La imagen promocional de la serie de RTVE y El Terrat, ’Drama’, emitida por TV3

ACN

Drama en TV-3

Joan Ollé

Tres de las máximas instituciones catalanas están en conflicto consigo mismas: el pospujolismo, el Barça y TV-3

Tres de las máximas instituciones catalanas están en grave conflicto consigo mismas: el pospujolismo, el Barça y TV-3. Este fin de semana sabremos si Setién seguirá en el banquillo, pero Vicent Sanchis, entrenador de 'la nostra', está dispuesto a aferrarse al precio o desprecio que sea y con uñas y dientes a su despacho, sueldo, secretaria y chófer de Sant Joan Despí. 

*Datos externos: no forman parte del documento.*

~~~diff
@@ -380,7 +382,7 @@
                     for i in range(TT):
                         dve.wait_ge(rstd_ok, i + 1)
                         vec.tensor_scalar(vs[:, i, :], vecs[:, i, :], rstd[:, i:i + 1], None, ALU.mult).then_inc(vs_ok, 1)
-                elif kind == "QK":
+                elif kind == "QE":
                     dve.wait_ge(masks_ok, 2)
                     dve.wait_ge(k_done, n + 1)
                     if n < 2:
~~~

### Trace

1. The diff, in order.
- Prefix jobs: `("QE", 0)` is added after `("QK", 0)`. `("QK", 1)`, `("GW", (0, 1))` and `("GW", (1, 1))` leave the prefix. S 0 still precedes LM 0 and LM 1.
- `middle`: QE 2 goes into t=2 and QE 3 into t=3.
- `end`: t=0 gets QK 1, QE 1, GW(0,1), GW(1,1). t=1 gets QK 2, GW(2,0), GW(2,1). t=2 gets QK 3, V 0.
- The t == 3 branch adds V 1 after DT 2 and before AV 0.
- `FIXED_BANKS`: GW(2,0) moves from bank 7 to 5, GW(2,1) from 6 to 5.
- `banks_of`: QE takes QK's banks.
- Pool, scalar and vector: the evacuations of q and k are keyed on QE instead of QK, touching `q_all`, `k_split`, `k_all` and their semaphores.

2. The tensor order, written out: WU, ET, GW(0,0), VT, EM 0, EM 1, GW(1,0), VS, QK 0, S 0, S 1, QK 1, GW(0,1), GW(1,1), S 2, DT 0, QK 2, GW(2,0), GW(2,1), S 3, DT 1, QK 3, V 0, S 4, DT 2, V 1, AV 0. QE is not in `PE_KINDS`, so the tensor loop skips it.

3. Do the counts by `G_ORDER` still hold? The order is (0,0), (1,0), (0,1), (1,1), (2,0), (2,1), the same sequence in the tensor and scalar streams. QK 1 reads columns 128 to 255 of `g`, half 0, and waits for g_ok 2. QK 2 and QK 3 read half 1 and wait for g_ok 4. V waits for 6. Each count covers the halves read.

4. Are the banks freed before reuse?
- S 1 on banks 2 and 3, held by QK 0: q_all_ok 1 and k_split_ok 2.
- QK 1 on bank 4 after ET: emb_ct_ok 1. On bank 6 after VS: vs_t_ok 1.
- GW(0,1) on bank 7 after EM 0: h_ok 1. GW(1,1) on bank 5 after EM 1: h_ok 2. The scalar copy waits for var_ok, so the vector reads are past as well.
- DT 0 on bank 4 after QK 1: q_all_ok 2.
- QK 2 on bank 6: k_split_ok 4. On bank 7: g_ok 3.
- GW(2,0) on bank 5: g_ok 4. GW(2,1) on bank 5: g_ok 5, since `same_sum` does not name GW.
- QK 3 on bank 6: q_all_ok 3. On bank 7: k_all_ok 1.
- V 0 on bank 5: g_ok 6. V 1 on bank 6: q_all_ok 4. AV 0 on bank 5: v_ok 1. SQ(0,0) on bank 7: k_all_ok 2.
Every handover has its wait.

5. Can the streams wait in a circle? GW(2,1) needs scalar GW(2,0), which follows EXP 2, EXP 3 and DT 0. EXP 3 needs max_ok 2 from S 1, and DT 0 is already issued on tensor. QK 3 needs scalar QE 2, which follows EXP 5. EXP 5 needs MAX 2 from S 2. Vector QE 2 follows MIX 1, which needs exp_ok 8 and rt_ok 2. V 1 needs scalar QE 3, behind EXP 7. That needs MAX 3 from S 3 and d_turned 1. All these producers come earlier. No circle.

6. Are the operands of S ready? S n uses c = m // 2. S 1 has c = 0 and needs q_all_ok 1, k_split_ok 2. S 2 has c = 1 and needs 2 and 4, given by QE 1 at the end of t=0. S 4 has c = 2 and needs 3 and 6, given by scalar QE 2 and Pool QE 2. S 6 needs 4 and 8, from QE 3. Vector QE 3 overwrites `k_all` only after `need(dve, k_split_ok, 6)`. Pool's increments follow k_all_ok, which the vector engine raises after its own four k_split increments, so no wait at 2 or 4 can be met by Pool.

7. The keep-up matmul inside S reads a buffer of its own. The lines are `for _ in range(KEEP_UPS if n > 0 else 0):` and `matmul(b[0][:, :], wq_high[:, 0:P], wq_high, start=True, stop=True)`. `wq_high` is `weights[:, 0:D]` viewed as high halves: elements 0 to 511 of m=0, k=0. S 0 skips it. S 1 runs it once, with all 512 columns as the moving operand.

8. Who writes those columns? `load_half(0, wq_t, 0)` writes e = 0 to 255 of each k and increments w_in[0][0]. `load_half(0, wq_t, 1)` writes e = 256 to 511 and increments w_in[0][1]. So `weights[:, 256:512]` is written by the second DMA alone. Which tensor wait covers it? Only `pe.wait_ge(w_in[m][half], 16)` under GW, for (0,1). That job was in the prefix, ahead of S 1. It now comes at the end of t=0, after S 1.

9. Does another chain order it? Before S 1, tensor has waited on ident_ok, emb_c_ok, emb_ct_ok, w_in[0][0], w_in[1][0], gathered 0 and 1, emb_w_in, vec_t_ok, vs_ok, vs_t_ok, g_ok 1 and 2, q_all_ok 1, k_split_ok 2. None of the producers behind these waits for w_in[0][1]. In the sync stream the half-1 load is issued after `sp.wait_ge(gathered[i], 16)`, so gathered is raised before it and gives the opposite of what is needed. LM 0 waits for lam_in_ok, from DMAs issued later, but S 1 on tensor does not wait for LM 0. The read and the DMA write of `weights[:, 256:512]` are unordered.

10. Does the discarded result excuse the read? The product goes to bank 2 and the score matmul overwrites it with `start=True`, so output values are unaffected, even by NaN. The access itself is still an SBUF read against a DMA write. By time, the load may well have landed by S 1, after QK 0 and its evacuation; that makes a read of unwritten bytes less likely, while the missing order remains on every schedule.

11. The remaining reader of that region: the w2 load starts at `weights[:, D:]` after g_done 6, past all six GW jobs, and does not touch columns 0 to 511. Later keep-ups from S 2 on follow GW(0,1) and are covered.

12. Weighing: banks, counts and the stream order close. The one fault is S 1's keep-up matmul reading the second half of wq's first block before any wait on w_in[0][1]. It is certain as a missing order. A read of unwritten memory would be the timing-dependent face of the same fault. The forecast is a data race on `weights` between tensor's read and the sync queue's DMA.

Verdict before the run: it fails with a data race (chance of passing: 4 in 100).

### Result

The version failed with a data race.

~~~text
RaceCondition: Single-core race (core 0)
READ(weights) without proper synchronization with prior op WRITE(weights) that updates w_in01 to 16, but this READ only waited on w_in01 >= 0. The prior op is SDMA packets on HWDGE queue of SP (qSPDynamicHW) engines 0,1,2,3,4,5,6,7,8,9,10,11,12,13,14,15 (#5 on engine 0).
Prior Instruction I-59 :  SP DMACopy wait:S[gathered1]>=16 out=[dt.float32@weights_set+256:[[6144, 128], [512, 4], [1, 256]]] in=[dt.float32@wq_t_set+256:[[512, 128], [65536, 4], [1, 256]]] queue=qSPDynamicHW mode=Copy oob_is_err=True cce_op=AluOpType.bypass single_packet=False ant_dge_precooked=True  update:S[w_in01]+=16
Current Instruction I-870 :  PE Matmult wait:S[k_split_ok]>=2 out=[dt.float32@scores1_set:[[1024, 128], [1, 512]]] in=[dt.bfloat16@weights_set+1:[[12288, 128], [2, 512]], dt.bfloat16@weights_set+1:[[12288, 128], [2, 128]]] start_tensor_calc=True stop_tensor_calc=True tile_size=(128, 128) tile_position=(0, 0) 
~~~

Mucha pólvora verbenera: la señora Laura Borràs se lamenta en estéreo de que Ricard Ustrell la (mal)trate displicentemente en 'Planta baixa', y que Helena García Melero - ¡y eso es muchísimo más grave!- no solamente no difunda en 'Tot es mou' su madrileña y sincerísima confesión de virginidad, sino que más tarde comente, 'in absentia' suya, el asunto con Xavier Melero, su festivo y burbujeante tocayo de apellido.

La cosa no acaba aquí: el pasado lunes saltaron los plomos por la emisión del espacio dramático 'Drama' en TV-3: las redes queman como hogueras porque en dicha serie conviven trágicamente -como en el cada día de los milenials autóctonos- catalán, castellano y 'catañol'. La 'consellera' Mariàngela Vilallonga y la señora Núria Llorach, presidenta de la CCMA, echan gasolina al fuego: "Según qué días no sé si estoy viendo una cadena estatal o catalana”, sin ni siquiera apercibirse de que un gran público hispanohablante podrá seguir 'Drama' con sus momentos en catalán subtitulados, tarea que debería subvencionar el Institut Ramon Llull, que para eso nació.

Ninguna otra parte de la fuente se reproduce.